The prc’s urban-biased development model, then, is the source of China’s prolonged ‘limitless’ supply of labour, and thus of the wage stagnation that has characterized its economic miracle. This pattern also accounts for China’s rising trade surplus, the source of its growing global financial power. However, the low wages and rural living standards that have resulted from this development strategy have constrained China’s domestic consumer market and deepened its dependence on the global North’s consumption demand, which increasingly relies on massive borrowing from China and other Asian exporters. As those other exporters have been integrated with China’s export engine through the regionalization of industrial production networks, the vulnerabilities of the Chinese economy have turned into weaknesses of the East Asian region as a whole. 








Sinocentric dependency 
In the 1990s, China gradually established itself as the most competitive Asian exporter of products at various levels of technological sophistication. As a result, the others—including Japan and the original four Tigers, together with a group of emerging ones in Southeast Asia such as Malaysia and Thailand—were put under intense pressure to adjust. The prc’s competitiveness induced many export manufacturers to relocate there from elsewhere in Asia. An Economist report in 2001 noted the ‘alarm and despair’ with which China’s neighbours reacted to its rise:

Japan, South Korea and Taiwan fear a ‘hollowing out’ of their industries, as factories move to low-cost China.

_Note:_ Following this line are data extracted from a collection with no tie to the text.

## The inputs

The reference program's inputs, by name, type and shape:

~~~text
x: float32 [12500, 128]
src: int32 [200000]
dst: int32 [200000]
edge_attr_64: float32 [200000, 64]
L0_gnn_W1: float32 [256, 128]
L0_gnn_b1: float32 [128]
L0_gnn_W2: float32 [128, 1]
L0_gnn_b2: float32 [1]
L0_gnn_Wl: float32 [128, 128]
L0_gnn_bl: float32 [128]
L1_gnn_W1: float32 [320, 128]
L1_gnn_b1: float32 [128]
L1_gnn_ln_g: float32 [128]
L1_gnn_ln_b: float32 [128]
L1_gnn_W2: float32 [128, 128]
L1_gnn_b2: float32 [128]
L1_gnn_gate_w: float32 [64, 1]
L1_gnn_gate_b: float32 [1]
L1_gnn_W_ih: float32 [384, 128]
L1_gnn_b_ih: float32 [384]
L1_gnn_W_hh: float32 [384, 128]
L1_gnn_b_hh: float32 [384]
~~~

Southeast Asia worries about ‘dislocation’ in trade and investment flows. . . . China is no [flying] goose . . . because it makes simple goods and sophisticated ones at the same time, rag nappies and microchips . . . [It] makes goods spanning the entire value chain, on a scale that determines world prices. Hence East Asia’s anxiety. If China is more efficient at everything, what is there left for its neighbours to do? [6]
It is certainly the case that China’s neighbours painstakingly restructured their export sectors to minimize head-on competition with the prc and profit from its rise. Under the old East Asian industrial order, each economy had exported specific groups of finished consumer products. Now these countries began to increase the proportion of high value-added components (Korea and Taiwan) and capital goods (Japan) in their exports to the People’s Republic.

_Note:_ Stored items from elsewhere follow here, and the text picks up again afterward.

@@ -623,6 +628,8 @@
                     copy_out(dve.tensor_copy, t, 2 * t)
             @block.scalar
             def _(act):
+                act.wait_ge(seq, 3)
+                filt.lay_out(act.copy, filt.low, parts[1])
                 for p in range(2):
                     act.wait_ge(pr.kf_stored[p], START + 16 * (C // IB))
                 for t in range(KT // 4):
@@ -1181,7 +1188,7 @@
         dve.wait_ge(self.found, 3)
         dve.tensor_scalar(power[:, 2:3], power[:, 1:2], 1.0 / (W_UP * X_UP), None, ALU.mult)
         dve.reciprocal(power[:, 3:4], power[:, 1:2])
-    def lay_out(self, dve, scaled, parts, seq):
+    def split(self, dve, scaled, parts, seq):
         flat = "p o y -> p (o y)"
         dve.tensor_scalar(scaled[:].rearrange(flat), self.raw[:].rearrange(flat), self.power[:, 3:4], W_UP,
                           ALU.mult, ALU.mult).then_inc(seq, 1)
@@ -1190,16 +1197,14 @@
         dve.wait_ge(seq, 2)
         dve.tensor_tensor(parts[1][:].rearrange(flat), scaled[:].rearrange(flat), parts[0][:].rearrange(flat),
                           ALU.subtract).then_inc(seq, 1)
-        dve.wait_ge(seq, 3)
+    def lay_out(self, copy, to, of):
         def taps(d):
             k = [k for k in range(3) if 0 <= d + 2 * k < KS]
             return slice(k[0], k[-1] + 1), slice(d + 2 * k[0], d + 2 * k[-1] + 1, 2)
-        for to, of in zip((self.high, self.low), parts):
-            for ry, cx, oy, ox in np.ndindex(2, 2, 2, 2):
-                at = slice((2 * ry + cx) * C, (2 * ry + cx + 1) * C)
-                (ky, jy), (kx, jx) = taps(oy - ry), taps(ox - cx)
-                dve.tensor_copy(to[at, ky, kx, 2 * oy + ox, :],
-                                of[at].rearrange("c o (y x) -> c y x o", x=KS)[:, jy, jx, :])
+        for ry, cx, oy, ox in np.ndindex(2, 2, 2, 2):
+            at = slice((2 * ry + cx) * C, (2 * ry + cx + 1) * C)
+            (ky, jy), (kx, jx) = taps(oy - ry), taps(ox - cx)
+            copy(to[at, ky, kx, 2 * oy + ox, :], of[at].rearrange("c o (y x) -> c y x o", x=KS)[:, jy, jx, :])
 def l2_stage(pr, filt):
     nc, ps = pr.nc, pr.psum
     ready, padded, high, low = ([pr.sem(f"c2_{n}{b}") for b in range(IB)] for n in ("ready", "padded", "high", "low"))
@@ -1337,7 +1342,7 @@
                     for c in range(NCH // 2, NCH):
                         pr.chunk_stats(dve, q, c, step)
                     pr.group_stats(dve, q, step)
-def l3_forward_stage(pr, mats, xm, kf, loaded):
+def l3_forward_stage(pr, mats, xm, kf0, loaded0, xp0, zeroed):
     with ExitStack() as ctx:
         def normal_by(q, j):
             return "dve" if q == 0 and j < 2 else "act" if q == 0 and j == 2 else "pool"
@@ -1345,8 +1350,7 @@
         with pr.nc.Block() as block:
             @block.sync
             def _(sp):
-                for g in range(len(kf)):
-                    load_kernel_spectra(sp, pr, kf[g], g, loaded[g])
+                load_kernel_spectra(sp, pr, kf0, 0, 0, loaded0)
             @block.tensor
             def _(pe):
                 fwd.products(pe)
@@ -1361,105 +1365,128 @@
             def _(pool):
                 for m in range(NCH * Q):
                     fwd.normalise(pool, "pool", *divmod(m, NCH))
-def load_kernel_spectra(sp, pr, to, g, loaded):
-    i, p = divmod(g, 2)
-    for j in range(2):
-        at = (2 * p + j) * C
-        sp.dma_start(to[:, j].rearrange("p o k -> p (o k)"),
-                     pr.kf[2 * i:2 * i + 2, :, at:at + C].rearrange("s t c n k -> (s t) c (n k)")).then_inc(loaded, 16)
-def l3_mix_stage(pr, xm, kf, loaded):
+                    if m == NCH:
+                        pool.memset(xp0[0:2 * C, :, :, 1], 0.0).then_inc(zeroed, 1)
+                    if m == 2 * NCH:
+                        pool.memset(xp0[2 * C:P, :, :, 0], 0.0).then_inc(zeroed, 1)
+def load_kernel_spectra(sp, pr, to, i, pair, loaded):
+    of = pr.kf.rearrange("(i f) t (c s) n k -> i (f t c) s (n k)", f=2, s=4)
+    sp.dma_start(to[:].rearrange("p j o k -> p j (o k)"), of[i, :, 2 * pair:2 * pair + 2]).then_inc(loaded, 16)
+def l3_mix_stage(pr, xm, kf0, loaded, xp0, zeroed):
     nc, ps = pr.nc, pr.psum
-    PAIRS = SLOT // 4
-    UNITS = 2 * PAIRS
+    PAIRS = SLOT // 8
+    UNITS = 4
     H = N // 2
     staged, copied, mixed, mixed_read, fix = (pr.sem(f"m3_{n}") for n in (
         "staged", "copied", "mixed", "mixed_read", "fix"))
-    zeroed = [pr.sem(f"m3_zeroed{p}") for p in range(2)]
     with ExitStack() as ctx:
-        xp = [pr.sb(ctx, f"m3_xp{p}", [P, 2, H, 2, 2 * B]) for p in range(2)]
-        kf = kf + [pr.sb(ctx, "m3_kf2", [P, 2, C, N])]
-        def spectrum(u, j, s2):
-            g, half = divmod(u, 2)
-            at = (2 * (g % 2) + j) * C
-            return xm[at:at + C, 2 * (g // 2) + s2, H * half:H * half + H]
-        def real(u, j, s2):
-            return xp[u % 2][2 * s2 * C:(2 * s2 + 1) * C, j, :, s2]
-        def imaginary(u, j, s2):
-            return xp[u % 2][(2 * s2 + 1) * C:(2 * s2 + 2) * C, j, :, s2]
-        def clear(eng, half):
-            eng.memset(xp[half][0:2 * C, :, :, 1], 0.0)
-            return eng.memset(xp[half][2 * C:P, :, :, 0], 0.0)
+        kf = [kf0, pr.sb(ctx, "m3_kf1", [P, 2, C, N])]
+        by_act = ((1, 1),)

As Table 2 (below) indicates, exports to China from South Korea, Hong Kong and Taiwan overtook their exports to the us over the last decade, while those from Japan and Singapore to China rapidly approached the share of their exports going to America. By 2005, the Japan-centred flying geese model of Asian regionalism had been replaced by a Sinocentric production network in which China exported most final consumer goods to the global North on behalf of its Asian neighbours, which provided China with the necessary parts and machines for assembly. This structure can be seen as a team of servants with China at the head, leading the others in providing cheap exports to the us and using its hard-earned savings to finance American purchases of those exports.

Regional integration in East Asia is well reflected in the correlation between the ups and downs of China’s export figures and those of its neighbours. For example, Asia’s recovery from the financial crisis of 1997–98, and Japan’s renewed growth after 2000, are attributable at least in part to the Chinese economic boom absorbing their manufactured components and capital goods. When the current global crisis began to unfold and consumer demand in the us started to contract sharply in the autumn of 2008, Asian exports plunged immediately, while those of the prc dived to a similar extent only about three months later. The cause of this time lag was the fact that the drop in Asian exports was largely a function of a decline in orders for parts and capital goods from China, in anticipation of plummeting orders for the final products from America and elsewhere in the months to come. The limitations of the Chinese development model—overdependence on consumption in the West and lethargic growth in the domestic market—inevitably translate into vulnerabilities for its Asian partners, leaving all of these economies exposed to any major contraction of consumption demand in the global North. Rebalancing China’s development, therefore, is not only necessary for the sustainability of its economic growth, but also for the collective future of East Asia as an integrated economic bloc.








Obstacles to rebalancing 
Chinese and East Asian governments have employed their foreign reserves to purchase us debt not only in search of presumably stable and safe returns, but also as part of a deliberate effort to finance America’s escalating current-account deficit, and hence secure a continuous increase in us demand for their own exports. But the deficit cannot expand indefinitely, and could eventually result in the collapse of the dollar or the Treasuries market and a hike in interest rates, putting an end to America’s consumption spree. This would not only be a mortal blow to China’s export engine, but would also decimate its global financial power through a drastic devaluation of its pre-existing investments.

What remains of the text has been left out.